Corporate Giving Is Receiving
GRAND RAPIDS — From FH Properties donating $400,000 worth of furnishings to the Ferguson Renaissance Center to hundreds of companies chipping in to help God’s Kitchen raise $147,000, corporate giving was certainly alive and well here last year.
Some might even say that local businesses have raised their philanthropy efforts to an art form, constantly searching for new ways to give of their time, money, talents and product so that others may benefit.
Grand Rapids Community Foundation President Diana Sieger would be one of those. Sieger has headed the local foundation for 14 years and has chaired a national foundation committee for the past three years. She gives area corporate executives high marks for their generosity and their commitment to the community.
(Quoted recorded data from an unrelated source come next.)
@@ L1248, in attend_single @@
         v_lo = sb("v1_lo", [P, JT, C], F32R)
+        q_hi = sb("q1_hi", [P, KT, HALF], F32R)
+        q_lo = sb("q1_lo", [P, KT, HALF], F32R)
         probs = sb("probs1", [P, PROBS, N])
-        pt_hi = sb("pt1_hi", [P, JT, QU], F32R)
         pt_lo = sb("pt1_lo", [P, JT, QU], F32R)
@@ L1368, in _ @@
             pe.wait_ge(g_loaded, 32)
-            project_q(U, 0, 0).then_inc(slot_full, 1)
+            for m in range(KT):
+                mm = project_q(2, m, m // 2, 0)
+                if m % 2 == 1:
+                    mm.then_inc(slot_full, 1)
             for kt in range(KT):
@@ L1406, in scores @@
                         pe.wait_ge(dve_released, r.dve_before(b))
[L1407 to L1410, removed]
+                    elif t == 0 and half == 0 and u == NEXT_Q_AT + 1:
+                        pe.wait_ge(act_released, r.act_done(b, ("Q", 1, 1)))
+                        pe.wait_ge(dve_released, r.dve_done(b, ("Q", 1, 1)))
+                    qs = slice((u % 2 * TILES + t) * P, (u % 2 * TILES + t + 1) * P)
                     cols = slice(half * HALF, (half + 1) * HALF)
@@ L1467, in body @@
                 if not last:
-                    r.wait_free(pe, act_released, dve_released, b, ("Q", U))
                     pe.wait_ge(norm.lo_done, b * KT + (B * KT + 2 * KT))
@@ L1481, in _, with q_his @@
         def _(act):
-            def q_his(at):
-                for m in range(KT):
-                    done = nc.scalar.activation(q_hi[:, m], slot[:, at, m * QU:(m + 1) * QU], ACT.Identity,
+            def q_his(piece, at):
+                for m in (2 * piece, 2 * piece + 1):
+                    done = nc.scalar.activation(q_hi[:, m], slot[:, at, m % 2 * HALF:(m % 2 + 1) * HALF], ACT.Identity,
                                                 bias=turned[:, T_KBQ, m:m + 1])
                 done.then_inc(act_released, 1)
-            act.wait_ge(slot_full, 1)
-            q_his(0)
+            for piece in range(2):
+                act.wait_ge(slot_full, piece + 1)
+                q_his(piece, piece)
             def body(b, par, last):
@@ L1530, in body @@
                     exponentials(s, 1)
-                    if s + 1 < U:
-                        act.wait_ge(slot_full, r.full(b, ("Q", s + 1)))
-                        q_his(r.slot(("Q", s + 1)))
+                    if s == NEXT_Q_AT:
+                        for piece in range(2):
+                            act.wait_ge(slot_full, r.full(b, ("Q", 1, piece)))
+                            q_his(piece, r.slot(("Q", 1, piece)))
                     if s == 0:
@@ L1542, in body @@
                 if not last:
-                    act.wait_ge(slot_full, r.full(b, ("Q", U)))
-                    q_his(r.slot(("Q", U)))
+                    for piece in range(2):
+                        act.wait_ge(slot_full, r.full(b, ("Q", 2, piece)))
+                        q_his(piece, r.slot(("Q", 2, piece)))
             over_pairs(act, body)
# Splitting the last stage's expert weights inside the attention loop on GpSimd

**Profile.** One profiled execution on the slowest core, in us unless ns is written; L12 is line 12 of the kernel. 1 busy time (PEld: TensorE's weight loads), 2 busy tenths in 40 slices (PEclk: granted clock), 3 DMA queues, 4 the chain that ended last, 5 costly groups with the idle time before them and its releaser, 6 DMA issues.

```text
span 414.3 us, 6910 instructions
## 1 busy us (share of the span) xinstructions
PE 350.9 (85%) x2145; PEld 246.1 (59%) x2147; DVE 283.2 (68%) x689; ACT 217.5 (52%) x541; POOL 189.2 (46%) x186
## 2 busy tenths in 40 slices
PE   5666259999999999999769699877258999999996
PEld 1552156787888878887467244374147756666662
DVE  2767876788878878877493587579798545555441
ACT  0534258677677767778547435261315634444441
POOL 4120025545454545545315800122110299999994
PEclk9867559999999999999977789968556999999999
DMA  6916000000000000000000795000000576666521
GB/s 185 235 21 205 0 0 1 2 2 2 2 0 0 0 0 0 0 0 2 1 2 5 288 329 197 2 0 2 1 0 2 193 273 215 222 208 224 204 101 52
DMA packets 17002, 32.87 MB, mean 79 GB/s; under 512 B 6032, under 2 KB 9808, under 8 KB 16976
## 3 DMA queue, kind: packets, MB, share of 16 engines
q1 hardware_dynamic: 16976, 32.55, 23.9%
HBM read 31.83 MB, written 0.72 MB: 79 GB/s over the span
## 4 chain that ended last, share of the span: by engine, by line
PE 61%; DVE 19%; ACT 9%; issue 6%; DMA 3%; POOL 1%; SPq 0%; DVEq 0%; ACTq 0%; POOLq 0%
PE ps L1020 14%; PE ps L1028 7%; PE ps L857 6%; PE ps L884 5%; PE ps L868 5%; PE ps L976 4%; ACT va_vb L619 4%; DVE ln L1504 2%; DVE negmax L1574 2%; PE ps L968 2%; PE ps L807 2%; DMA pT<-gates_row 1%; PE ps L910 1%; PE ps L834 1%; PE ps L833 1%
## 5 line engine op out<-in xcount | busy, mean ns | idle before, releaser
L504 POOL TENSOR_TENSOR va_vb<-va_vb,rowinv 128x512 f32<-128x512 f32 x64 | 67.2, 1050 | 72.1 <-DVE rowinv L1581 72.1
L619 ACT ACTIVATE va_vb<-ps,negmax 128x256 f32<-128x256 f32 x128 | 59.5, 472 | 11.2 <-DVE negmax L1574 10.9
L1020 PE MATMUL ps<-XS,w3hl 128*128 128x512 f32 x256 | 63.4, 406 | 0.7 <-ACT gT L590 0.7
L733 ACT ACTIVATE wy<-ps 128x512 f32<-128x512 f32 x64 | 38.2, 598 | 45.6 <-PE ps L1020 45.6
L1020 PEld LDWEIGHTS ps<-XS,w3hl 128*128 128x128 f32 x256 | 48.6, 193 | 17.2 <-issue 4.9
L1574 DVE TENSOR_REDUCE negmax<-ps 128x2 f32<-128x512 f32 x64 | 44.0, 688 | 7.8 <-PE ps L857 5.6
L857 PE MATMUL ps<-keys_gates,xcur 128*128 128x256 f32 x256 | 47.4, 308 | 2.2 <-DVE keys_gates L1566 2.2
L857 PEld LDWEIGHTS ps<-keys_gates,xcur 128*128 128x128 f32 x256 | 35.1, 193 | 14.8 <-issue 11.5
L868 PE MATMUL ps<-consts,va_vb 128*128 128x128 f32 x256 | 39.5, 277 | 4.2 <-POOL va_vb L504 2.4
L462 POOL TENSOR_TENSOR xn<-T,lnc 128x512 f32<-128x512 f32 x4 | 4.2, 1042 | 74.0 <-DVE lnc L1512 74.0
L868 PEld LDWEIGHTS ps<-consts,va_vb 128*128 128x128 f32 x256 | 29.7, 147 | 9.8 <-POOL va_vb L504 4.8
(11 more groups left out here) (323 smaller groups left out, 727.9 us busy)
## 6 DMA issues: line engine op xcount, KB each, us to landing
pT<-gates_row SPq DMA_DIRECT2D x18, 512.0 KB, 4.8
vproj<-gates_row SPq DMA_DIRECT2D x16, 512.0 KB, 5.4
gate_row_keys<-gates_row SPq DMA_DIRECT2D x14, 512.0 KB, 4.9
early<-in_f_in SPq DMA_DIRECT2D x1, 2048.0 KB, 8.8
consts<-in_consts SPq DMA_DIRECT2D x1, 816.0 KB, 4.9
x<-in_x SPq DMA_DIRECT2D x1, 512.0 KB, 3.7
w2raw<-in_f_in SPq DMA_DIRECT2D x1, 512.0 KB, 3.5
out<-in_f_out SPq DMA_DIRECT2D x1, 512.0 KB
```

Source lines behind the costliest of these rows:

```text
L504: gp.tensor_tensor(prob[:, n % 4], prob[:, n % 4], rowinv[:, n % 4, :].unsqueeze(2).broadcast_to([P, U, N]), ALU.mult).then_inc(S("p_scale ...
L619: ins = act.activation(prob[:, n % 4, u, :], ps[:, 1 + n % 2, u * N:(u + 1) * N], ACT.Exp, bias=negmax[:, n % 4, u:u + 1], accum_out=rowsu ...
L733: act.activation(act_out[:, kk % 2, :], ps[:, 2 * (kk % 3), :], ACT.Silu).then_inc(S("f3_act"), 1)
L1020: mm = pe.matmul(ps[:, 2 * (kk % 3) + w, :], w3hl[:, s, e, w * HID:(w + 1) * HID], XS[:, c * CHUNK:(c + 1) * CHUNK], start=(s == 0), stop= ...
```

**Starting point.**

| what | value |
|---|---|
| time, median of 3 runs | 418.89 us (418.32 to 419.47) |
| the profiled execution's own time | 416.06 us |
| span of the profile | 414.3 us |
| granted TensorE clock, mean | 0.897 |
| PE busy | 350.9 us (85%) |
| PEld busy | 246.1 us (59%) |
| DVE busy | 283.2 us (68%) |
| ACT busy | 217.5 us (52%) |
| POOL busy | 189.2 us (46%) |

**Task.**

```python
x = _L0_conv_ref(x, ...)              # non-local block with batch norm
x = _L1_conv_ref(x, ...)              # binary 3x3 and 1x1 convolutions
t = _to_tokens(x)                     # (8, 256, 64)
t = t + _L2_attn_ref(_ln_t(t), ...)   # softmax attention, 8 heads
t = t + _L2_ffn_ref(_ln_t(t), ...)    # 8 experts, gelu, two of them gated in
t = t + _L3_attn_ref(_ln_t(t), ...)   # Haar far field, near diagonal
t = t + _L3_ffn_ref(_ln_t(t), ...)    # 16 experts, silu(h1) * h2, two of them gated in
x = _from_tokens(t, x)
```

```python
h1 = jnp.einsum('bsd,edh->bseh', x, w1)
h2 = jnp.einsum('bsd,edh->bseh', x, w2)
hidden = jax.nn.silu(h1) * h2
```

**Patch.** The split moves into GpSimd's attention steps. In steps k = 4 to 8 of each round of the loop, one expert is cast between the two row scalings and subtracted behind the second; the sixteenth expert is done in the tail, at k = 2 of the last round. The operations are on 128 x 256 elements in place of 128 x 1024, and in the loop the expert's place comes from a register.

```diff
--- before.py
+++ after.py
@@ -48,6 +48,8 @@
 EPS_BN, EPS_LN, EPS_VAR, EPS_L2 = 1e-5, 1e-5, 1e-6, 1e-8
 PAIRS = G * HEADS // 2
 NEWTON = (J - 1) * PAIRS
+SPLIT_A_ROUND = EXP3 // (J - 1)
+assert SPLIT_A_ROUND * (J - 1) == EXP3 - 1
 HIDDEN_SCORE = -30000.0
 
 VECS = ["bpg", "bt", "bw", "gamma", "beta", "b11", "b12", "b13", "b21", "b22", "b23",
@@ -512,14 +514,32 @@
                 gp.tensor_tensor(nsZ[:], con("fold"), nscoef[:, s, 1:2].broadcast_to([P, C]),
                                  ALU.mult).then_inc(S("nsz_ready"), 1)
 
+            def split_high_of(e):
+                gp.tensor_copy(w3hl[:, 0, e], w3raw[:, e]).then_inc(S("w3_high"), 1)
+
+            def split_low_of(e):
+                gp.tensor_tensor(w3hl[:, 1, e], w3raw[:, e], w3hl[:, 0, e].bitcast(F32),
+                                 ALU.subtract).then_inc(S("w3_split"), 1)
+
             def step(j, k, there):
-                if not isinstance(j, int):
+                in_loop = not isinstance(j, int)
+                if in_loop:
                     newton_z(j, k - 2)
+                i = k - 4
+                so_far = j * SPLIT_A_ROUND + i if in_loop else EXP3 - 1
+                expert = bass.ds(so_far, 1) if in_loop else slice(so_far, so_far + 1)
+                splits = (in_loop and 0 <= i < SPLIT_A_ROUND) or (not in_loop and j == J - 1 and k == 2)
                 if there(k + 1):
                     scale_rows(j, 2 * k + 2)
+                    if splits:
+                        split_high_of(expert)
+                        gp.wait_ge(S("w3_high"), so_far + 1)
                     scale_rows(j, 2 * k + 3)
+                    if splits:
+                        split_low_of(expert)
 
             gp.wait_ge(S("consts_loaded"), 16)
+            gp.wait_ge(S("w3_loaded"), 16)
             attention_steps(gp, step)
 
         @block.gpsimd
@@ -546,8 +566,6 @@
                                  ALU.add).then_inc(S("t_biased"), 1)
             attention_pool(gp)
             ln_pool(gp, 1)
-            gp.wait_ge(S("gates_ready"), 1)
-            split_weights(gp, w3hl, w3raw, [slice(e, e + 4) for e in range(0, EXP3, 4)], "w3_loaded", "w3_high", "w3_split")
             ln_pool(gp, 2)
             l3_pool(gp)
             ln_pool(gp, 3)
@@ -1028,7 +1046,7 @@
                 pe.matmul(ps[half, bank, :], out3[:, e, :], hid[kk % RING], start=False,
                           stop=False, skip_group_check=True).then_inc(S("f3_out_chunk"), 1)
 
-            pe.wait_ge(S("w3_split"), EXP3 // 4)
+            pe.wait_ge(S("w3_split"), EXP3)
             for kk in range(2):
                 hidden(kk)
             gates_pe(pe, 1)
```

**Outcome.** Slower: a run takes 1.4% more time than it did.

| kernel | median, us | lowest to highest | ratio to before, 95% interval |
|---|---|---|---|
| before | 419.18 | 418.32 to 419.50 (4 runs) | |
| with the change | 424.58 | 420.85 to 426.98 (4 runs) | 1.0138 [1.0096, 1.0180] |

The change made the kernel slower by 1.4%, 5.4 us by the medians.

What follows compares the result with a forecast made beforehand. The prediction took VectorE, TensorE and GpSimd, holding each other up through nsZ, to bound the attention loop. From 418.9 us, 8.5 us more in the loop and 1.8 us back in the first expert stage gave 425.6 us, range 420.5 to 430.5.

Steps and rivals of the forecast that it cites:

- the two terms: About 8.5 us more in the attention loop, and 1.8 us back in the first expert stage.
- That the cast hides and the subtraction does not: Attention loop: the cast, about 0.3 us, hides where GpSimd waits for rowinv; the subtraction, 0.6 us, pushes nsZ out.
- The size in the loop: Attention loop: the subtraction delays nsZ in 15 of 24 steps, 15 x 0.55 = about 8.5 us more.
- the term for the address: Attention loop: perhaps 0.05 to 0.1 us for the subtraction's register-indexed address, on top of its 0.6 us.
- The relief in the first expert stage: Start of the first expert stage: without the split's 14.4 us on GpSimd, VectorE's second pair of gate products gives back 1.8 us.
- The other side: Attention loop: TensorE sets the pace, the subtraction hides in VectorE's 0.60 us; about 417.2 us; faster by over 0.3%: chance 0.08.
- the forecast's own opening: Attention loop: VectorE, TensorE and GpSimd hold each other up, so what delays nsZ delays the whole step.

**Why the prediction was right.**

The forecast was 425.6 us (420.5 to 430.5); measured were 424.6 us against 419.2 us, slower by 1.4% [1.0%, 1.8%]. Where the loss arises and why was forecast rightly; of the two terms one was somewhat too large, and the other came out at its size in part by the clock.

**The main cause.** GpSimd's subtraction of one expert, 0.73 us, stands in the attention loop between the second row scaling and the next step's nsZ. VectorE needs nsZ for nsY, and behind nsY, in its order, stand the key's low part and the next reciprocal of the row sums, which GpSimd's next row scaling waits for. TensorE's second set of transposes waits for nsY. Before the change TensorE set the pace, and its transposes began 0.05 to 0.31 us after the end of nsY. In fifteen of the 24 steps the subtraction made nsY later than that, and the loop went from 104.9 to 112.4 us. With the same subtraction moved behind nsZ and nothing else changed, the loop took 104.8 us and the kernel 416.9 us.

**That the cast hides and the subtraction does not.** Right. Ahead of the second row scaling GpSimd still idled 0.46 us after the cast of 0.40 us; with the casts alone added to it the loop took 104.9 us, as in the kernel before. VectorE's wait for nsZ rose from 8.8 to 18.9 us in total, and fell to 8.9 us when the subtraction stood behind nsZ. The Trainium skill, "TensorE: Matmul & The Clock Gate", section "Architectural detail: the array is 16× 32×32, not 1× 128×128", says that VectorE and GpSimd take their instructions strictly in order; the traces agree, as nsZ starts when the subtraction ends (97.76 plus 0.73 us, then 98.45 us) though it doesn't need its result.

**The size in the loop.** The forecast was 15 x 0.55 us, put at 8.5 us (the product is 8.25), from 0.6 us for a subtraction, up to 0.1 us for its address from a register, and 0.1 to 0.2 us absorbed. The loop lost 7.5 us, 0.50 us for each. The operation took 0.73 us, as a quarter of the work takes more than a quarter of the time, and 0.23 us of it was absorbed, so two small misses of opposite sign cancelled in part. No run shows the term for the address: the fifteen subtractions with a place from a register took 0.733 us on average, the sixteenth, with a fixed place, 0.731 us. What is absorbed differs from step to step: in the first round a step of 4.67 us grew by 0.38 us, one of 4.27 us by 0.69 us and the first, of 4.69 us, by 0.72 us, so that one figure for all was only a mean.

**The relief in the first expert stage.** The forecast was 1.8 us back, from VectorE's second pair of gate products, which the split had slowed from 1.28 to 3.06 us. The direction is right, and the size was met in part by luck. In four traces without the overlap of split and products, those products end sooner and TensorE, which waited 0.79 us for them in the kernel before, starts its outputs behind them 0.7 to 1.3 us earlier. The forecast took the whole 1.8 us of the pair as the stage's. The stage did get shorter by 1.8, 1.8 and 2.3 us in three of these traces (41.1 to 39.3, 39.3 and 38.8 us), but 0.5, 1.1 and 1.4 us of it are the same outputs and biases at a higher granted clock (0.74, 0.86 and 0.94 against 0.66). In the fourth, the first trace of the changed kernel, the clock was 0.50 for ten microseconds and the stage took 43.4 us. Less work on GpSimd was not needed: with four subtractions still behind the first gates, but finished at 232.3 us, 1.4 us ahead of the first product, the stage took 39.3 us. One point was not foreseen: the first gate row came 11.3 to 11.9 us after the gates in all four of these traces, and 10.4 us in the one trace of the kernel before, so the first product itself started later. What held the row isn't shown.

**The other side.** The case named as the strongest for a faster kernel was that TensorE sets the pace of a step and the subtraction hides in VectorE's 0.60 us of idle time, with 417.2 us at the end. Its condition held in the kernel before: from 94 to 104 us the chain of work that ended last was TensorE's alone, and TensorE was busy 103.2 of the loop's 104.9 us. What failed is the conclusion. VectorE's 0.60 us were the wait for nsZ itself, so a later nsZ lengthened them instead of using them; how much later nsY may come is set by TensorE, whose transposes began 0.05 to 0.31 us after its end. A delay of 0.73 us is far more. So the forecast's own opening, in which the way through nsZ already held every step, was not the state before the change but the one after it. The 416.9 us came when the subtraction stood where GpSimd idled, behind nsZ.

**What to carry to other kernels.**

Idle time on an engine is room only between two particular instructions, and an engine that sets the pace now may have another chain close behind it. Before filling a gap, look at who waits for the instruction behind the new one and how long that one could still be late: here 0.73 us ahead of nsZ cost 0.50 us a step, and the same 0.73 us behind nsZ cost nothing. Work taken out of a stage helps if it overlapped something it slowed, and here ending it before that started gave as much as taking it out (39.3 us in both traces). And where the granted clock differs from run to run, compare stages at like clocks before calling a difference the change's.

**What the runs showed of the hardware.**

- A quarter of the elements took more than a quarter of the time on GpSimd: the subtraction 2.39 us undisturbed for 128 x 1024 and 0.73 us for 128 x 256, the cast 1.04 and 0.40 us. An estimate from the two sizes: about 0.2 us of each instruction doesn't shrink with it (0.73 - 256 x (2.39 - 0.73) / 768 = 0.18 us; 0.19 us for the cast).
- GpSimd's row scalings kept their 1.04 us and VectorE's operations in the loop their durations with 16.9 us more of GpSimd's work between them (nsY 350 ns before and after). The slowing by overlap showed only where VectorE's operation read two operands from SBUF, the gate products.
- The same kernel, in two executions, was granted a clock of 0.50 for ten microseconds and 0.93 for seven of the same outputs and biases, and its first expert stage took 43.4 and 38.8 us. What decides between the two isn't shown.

“Here in Grand Rapids, it’s extremely positive and strong,” said Sieger. “The key thing that I find that is unique to Grand Rapids, and I don’t mean to sound like we’re an arrogant little community, but there aren’t a lot of places across the country that can raise the kind of resources that we have.”
Frey Foundation President Milt Rohwer is also one of those. Rohwer has had close ties to the corporate community, having led the local chamber of commerce before moving in to his current post at the foundation slightly over two years ago. He, too, gives the business sector A-pluses for its benevolence to and responsibility toward fellow residents.
“The extent of corporate and business giving in Grand Rapids is extraordinary and may, indeed, be a reflection of our tradition of locally-owned and family-owned enterprises,” said Rohwer.
Sieger and Rohwer aren’t alone in their lofty evaluation of local corporate philanthropy. They are joined by the Business Journal Editorial Board, which has nominated all the known, untold and overwhelming corporate gifting that was done in 2000 as one of the 10 finalists for the 2001 Newsmaker of the Year Award.
To be candid, nominating corporate giving was a no-brainer, especially when you chronicle it every week. But the brain drain came when it was time to select the actual nominees from the thousands of worthy candidates. After all the hemming and hawing was done and a few bottles of aspirin were emptied, staffers chose two projects that they thought captured the sector’s generosity and symbolized its heartfelt concerns last year.
One is the renovation of 1806 Bridge NW into Gilda’s Club, a special place where cancer patients and family members can find information about the disease and comfort from it. D&D Building Inc. and Design Plus headed that effort, which convinced 166 members of the local construction trade to roll up their collective sleeves and build the club’s Clubhouse.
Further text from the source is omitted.